Immunization with the regimes outlined here can be compared to previously reported studies where the transgenic chimeric parasite Pvs25DR3 was used to determine in vivo potency of candidate TBVs. Pvs25 produced using an experimental baculovirus expression system was shown to induce a strong TB effect of 83.8% (intensity) and 88.4% (prevalence) in DFA following i.m. immunization (mean control intensity of 2.16 oocysts/midgut) [19]. These results are comparable to the 74.5% (intensity)/68.3% (prevalence) reduction seen using regime 4 (Pvs25-ChAd63/Pvs25-FhCMB boost), but are higher than the efficacy observed with other immunogens and adjuvants used within this study. Crucially, the Baculovirus-Dual-Expression system (BDES) described in Blagborough et al. [19] is not currently approved for use in human trials, whereas both adenoviral and Nicotiana-based expression systems have an extensive track record for the production of antigens to be used in human trials. Additionally, a similar approach has previously been taken to examine the efficacy of adenoviral anti-Pfs25 (P. falciparum homolog of Pvs25) vaccines [38]. TB efficacy was assessed using a homologous chimeric parasite (Pfs25DR3) generated identically to Pvs25DR3. Cohorts of mice were immunized with AdHu5/MVA Pfs25 in a heterologous prime boost regime, and subjected to DFA. A 67% reduction in intensity and a 28% reduction in prevalence were reported. This translated to a 96% reduction in intensity and 78% reduction in prevalence at sera dilutions of one in five in SMFA. The ability of the plant-derived antigens tested in this study to induce in vivo and ex vivo efficacy similar to previously examined P25-based immunogens lends weight to their continued development within the TBV pipeline.

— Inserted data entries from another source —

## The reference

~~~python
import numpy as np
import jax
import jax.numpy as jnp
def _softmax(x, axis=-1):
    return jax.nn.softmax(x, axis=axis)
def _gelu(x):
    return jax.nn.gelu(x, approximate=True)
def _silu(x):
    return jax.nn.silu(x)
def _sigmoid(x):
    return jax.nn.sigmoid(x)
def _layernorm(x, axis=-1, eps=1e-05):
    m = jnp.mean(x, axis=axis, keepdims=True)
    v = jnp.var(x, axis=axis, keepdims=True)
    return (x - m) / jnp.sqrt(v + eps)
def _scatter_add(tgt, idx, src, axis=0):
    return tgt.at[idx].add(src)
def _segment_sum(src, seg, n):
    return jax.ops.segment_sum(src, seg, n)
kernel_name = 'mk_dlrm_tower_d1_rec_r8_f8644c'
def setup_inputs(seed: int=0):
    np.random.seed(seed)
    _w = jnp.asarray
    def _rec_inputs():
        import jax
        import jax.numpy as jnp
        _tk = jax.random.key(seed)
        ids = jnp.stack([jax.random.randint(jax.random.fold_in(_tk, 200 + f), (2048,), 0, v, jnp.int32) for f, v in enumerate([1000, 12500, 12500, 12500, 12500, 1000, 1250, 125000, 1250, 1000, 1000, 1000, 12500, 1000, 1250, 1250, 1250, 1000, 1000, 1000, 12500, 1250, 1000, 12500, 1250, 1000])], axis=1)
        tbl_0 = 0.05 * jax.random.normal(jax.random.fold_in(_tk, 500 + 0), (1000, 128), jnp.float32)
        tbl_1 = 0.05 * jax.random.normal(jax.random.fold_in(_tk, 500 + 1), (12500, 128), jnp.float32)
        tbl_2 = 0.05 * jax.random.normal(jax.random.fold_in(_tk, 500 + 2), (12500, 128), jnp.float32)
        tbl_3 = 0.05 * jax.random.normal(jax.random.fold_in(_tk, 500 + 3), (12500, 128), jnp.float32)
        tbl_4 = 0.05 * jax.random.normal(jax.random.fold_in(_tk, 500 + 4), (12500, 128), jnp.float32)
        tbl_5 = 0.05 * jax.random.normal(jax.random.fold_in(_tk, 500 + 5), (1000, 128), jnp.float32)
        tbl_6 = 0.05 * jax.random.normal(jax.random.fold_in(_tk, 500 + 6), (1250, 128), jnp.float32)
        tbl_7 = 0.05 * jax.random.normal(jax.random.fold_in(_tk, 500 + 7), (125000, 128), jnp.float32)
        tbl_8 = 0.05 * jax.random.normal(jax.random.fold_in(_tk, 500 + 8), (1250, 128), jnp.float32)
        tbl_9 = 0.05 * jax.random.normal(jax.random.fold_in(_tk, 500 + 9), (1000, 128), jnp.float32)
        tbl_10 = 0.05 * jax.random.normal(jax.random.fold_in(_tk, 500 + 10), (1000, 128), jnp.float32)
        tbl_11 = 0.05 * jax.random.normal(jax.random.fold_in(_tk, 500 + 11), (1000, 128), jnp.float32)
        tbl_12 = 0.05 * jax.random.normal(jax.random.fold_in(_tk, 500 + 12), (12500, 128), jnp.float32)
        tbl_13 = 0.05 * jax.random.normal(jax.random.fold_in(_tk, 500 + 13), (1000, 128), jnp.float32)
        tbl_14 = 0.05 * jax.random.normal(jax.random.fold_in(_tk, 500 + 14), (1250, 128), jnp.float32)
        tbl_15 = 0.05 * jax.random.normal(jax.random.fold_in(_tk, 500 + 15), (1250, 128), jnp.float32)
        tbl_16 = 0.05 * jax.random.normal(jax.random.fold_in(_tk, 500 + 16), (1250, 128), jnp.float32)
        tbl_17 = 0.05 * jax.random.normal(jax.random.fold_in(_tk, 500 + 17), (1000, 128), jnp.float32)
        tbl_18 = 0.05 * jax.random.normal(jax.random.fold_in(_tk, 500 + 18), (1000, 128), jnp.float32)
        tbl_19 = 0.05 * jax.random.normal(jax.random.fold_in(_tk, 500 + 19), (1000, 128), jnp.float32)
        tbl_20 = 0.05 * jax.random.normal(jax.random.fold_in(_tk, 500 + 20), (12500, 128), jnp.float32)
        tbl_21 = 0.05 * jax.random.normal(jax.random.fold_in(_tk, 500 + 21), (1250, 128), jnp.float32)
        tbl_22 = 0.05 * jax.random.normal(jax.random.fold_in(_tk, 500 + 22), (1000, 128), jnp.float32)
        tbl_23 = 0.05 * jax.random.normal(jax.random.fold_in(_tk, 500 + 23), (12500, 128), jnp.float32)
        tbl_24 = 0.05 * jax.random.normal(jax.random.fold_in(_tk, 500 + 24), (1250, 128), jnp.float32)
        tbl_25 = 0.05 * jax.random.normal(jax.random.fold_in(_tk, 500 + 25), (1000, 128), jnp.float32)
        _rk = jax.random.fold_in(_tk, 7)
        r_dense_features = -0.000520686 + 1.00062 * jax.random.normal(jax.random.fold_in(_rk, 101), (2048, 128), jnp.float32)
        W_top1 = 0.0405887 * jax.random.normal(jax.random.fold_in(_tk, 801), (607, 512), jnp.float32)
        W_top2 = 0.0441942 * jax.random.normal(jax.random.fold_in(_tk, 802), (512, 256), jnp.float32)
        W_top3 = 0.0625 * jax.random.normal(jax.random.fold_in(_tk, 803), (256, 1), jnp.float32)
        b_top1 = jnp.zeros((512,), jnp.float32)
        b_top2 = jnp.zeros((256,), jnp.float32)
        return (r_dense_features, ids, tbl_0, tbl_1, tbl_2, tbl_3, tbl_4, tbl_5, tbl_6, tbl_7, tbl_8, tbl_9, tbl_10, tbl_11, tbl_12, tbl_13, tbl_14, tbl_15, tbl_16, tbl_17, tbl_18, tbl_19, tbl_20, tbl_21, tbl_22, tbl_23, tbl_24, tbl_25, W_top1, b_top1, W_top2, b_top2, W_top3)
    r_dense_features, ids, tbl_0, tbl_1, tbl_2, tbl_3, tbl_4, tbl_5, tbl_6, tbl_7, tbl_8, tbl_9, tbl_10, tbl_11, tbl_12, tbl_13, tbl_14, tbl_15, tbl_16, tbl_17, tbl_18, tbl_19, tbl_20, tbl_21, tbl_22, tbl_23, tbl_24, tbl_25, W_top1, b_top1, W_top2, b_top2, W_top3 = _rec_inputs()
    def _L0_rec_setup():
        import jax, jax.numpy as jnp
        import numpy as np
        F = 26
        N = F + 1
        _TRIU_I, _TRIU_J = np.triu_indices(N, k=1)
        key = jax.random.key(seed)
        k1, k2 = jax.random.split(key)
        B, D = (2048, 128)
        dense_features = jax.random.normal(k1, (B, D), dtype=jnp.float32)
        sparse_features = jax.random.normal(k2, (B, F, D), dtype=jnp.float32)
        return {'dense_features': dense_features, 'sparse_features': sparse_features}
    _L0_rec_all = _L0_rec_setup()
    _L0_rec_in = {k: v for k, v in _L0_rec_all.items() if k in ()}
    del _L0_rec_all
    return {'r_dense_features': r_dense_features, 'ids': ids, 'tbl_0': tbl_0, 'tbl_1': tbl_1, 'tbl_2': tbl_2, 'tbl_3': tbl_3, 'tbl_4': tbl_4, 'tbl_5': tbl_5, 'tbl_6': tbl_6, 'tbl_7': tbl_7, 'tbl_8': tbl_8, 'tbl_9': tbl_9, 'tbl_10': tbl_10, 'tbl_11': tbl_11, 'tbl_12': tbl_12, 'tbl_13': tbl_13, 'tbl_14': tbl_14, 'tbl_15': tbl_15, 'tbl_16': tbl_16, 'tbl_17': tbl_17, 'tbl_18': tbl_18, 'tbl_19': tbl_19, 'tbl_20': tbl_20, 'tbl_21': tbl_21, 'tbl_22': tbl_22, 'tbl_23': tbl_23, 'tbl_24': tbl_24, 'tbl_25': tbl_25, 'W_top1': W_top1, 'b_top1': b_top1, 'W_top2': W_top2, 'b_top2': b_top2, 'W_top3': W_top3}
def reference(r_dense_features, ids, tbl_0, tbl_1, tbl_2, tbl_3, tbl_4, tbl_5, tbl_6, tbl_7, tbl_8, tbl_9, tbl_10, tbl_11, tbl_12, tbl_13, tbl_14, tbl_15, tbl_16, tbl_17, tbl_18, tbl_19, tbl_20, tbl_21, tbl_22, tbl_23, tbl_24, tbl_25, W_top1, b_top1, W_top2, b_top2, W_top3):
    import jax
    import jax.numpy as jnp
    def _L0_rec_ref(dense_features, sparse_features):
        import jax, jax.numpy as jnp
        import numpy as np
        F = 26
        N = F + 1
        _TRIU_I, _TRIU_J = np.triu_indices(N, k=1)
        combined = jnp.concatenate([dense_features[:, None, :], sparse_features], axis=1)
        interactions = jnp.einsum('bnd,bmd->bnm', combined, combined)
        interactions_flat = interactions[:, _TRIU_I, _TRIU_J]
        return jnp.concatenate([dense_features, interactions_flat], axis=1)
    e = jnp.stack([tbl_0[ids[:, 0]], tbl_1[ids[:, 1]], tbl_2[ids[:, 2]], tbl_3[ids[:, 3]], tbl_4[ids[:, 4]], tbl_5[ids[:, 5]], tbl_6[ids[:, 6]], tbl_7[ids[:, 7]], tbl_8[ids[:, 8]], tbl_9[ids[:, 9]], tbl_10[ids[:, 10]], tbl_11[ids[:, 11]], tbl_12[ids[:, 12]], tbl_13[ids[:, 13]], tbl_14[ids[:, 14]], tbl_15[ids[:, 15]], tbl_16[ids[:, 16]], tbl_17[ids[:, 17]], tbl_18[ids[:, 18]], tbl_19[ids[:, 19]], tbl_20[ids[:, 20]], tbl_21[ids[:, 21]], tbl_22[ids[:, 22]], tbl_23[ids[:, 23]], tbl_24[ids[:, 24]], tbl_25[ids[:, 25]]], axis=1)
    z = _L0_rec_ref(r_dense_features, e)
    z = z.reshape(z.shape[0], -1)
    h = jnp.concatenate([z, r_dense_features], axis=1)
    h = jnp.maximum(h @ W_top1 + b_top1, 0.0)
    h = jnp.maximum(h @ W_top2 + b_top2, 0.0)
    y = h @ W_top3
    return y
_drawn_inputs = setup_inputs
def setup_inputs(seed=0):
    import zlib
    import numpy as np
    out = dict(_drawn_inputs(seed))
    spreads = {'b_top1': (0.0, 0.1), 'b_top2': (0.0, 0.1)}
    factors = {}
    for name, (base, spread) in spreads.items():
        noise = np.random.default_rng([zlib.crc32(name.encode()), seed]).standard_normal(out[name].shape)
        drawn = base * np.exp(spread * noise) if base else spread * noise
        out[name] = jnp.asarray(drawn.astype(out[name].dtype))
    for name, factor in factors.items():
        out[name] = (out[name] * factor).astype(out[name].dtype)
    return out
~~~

This study gives a clear indication as to the value of Nicotiana and adenoviral-derived immunogens to induce a TB response. The efficient plant-based production of Pvs25, generation of high titers and induction of a TB response demonstrates the capability of these approaches to produce anti-malarial TBVs. Crucially, this study also demonstrates that combining this with other vaccine platforms (e.g. adenoviral delivery) can elicit maximal potency.

Conflicts of interest statement

The authors are not aware of any conflicts of interest arising from this work.